■ Problem to solve
Only these lines of the data below are wanted: the one with "dve.wait_ge(wt_hi_ready, PREPARED.index(k) +", the one with "dve.wait_ge(bias_copied, 1)", and any lines between them, each repeated exactly.

<<<<

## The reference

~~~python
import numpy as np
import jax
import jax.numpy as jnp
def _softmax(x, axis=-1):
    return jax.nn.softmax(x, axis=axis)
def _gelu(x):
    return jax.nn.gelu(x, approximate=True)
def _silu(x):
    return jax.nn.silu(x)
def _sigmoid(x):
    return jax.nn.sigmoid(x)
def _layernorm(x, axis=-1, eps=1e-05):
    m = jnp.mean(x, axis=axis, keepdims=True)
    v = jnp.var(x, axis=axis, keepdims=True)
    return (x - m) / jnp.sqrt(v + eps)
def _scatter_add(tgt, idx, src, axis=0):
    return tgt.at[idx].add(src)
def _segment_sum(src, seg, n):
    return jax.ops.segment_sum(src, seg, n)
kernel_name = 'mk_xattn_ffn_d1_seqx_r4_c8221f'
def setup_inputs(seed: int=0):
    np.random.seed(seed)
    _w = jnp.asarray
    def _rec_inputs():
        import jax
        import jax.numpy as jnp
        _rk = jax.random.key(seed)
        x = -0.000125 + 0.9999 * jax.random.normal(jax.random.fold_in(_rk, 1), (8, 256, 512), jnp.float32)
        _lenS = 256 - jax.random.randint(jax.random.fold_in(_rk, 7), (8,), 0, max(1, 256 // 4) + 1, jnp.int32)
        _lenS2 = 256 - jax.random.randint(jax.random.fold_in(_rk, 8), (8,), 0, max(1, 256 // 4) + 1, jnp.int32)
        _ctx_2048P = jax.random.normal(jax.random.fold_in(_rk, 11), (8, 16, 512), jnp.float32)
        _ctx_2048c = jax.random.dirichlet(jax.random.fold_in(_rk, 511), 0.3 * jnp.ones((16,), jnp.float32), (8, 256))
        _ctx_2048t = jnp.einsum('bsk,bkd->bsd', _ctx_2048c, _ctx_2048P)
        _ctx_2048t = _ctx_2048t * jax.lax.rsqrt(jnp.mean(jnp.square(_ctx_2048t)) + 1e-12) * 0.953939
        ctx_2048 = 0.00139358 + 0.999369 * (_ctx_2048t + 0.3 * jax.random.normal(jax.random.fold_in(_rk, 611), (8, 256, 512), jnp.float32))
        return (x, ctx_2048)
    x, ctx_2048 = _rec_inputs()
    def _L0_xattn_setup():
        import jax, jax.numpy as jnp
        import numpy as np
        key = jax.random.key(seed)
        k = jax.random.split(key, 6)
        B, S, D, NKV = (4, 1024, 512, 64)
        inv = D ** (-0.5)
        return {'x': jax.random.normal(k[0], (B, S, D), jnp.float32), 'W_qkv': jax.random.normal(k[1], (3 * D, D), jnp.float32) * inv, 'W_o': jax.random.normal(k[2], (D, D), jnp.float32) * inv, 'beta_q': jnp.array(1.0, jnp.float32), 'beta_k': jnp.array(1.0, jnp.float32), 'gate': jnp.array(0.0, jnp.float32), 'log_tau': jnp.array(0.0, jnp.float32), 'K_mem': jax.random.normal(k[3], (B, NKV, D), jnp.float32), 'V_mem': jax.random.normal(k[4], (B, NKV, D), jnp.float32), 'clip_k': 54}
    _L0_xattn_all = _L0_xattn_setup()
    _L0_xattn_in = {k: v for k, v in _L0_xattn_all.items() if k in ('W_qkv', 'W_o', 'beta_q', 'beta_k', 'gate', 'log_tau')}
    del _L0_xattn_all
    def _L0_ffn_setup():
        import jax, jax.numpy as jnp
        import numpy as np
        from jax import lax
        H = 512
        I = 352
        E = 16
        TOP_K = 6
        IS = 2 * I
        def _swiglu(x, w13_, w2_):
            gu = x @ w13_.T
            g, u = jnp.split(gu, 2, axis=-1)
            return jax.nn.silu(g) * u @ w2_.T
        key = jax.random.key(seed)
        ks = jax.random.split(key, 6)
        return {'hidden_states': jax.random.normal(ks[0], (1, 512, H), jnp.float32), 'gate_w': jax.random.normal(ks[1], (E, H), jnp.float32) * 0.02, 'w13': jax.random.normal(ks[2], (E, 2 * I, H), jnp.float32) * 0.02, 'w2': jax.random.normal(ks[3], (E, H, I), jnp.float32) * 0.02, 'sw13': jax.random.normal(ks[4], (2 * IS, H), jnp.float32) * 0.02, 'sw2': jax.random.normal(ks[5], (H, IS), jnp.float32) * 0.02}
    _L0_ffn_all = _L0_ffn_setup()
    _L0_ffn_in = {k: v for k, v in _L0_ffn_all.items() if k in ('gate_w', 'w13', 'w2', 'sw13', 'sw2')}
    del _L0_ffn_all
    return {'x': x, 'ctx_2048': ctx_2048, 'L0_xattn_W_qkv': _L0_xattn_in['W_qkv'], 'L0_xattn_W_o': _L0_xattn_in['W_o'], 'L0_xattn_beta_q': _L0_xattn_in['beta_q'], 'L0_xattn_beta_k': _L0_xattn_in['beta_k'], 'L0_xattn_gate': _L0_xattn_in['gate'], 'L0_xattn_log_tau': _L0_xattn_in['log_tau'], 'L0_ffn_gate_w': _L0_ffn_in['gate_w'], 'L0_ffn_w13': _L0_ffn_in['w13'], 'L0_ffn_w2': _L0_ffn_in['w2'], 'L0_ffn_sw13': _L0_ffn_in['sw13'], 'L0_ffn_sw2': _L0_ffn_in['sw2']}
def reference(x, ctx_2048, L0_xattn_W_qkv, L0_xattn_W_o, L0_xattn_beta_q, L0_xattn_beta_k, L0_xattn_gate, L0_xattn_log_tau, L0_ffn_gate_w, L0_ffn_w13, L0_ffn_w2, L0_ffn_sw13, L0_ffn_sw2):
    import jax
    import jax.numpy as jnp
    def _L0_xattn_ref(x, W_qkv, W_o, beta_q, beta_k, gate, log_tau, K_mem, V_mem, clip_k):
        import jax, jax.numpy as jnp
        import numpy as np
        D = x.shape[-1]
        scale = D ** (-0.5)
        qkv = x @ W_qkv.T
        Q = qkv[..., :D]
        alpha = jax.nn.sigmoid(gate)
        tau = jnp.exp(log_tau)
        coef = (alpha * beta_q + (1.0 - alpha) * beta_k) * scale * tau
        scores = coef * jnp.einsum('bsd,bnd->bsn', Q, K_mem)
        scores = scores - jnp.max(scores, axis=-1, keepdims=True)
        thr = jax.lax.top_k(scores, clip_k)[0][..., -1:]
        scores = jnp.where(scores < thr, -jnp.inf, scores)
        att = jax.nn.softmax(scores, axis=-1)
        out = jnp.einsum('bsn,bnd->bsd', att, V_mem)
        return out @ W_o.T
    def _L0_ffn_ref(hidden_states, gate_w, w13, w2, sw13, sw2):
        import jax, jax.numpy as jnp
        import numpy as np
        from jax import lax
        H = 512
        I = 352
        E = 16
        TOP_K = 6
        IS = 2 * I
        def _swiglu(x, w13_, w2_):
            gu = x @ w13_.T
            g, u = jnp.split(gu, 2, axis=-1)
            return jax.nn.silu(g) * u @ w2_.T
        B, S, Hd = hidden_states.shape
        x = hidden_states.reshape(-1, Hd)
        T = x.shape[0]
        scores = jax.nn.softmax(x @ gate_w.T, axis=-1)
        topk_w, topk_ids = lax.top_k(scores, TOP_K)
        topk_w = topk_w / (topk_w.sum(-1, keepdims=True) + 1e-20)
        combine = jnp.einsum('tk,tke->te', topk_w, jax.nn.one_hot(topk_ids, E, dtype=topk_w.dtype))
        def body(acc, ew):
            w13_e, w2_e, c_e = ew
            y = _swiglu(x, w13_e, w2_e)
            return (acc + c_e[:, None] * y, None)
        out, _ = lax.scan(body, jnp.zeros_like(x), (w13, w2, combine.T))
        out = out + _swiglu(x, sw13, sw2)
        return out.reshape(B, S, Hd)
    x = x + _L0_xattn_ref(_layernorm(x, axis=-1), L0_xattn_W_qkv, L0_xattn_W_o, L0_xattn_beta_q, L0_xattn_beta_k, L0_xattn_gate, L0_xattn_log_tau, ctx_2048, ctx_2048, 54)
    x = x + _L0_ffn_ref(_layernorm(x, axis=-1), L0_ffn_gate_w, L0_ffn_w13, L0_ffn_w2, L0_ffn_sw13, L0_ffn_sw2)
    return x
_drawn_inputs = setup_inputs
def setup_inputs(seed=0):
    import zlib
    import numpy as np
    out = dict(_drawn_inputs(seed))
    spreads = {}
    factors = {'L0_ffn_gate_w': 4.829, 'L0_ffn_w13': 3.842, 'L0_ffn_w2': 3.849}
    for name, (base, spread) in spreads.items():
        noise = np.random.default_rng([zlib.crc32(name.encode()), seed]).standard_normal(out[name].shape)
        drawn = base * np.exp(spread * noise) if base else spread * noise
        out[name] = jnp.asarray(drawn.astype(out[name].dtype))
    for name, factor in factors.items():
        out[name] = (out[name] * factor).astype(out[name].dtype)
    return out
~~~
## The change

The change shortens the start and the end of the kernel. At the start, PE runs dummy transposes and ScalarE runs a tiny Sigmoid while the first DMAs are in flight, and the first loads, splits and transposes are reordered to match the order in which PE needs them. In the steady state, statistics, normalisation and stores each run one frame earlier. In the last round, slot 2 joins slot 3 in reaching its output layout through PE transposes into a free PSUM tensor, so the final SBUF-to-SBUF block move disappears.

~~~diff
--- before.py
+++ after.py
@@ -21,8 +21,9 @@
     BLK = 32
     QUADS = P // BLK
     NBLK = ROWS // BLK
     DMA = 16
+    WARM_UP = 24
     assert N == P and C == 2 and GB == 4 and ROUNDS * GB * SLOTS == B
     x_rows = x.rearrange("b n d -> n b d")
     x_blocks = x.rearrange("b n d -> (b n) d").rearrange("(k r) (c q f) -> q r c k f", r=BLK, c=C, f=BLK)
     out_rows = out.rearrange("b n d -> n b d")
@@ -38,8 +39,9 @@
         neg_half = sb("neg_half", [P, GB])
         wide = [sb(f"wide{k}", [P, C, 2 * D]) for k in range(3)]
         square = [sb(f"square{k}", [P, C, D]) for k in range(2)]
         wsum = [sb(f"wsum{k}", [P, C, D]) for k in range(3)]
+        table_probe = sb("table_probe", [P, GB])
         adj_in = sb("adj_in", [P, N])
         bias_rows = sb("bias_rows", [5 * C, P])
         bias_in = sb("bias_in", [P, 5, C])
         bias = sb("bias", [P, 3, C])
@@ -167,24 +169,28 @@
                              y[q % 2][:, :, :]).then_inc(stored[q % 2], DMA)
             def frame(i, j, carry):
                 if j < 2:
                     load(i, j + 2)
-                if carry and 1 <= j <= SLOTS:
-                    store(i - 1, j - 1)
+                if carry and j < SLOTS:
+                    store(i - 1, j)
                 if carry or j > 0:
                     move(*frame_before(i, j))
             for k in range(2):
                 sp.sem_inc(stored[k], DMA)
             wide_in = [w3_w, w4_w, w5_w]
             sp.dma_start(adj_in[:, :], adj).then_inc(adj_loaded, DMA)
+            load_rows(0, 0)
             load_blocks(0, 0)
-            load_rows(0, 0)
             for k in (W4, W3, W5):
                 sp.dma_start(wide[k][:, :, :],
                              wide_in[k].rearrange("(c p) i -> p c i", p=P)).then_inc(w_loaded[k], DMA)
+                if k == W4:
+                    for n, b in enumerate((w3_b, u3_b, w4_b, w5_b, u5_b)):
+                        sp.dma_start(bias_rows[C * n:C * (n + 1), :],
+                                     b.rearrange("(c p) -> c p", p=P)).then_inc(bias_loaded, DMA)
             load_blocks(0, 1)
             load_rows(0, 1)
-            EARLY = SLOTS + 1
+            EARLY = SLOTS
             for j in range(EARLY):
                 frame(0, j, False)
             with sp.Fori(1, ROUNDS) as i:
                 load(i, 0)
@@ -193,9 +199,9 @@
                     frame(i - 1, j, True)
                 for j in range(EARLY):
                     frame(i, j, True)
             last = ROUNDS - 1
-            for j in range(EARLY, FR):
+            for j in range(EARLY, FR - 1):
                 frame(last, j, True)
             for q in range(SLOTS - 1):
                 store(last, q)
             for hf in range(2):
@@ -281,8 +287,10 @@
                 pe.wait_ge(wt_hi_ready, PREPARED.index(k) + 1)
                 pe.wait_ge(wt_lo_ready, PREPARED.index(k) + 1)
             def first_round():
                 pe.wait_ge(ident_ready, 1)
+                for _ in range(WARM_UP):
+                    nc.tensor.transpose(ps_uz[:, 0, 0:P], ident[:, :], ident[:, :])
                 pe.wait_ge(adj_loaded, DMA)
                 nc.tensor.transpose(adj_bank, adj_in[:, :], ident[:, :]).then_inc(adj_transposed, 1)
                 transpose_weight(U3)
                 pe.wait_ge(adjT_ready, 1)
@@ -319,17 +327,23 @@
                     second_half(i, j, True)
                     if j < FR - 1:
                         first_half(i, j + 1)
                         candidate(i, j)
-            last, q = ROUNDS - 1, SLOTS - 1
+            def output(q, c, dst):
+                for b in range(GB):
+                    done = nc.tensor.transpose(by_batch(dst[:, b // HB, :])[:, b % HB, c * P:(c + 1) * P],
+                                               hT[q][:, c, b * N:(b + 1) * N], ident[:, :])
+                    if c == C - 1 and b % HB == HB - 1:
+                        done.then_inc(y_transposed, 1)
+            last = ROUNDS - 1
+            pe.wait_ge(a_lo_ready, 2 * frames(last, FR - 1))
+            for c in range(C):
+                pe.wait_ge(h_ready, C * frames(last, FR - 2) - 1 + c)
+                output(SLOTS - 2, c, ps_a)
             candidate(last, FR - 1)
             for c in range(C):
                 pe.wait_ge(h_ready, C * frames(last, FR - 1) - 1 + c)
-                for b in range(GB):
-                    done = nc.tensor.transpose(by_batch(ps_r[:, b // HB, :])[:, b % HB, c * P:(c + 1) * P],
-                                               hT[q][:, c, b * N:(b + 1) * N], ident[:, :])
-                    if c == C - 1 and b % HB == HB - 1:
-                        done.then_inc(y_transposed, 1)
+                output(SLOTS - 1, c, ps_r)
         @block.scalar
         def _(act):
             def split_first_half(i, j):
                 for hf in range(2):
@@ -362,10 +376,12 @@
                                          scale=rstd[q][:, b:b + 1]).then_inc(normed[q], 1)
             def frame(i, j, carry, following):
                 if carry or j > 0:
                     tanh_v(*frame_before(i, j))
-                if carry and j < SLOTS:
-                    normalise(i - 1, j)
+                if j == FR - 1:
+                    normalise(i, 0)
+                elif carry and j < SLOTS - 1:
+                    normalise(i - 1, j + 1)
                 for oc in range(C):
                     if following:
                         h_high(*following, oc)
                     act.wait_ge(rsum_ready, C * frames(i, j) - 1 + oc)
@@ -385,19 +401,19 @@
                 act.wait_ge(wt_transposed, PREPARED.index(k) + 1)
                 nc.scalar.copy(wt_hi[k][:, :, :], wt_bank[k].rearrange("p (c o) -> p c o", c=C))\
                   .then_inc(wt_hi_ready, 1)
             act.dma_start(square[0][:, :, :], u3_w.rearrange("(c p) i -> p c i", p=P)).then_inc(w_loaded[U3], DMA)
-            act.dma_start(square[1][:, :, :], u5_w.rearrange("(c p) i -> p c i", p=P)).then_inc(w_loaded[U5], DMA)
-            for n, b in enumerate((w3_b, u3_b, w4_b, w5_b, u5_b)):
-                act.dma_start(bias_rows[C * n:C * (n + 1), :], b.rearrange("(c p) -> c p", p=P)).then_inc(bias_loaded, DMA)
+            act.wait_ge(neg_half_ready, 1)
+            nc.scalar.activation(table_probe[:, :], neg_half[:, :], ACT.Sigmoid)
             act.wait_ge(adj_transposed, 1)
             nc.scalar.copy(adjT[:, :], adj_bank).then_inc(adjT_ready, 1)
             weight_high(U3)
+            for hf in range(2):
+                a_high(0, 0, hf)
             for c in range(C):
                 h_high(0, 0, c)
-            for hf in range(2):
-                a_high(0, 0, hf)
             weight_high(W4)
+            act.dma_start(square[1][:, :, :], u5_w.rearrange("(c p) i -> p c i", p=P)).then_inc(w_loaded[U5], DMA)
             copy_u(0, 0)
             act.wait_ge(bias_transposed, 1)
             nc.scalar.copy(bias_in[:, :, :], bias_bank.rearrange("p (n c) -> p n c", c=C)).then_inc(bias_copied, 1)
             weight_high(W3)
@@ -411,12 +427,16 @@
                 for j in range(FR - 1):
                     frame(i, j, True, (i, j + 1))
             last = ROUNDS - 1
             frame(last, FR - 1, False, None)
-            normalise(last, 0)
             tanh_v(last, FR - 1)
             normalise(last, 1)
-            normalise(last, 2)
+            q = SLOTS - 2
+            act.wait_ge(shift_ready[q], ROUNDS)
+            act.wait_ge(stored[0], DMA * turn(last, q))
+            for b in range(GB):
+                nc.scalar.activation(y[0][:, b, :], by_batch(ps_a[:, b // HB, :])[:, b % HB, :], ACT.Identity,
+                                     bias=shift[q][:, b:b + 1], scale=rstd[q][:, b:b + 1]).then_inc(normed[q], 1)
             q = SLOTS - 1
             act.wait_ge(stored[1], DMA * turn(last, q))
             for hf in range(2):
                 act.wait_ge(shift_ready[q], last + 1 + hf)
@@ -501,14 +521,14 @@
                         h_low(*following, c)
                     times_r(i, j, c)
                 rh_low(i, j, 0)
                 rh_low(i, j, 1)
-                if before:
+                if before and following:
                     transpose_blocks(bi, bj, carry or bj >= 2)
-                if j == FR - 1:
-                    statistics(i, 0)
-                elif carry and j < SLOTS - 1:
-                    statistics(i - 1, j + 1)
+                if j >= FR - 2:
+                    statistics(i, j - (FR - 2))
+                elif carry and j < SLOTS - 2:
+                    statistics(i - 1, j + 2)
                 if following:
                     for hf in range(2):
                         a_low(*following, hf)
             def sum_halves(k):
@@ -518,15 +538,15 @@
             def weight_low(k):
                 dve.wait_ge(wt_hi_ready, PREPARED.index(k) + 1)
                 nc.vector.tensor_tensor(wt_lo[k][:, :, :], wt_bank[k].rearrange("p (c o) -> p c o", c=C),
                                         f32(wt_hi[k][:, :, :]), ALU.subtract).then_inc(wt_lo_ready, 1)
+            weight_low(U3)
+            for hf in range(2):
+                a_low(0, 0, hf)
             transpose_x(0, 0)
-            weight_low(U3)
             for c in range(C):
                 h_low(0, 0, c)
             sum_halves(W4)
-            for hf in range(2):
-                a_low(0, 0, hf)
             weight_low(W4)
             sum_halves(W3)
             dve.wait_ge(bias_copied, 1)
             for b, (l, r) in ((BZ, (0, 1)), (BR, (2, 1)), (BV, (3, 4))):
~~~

>>>>

■ Solution to the problem
                 dve.wait_ge(wt_hi_ready, PREPARED.index(k) + 1)
                 nc.vector.tensor_tensor(wt_lo[k][:, :, :], wt_bank[k].rearrange("p (c o) -> p c o", c=C),
                                         f32(wt_hi[k][:, :, :]), ALU.subtract).then_inc(wt_lo_ready, 1)
+            weight_low(U3)
+            for hf in range(2):
+                a_low(0, 0, hf)
             transpose_x(0, 0)
-            weight_low(U3)
             for c in range(C):
                 h_low(0, 0, c)
             sum_halves(W4)
-            for hf in range(2):
-                a_low(0, 0, hf)
             weight_low(W4)
             sum_halves(W3)
             dve.wait_ge(bias_copied, 1)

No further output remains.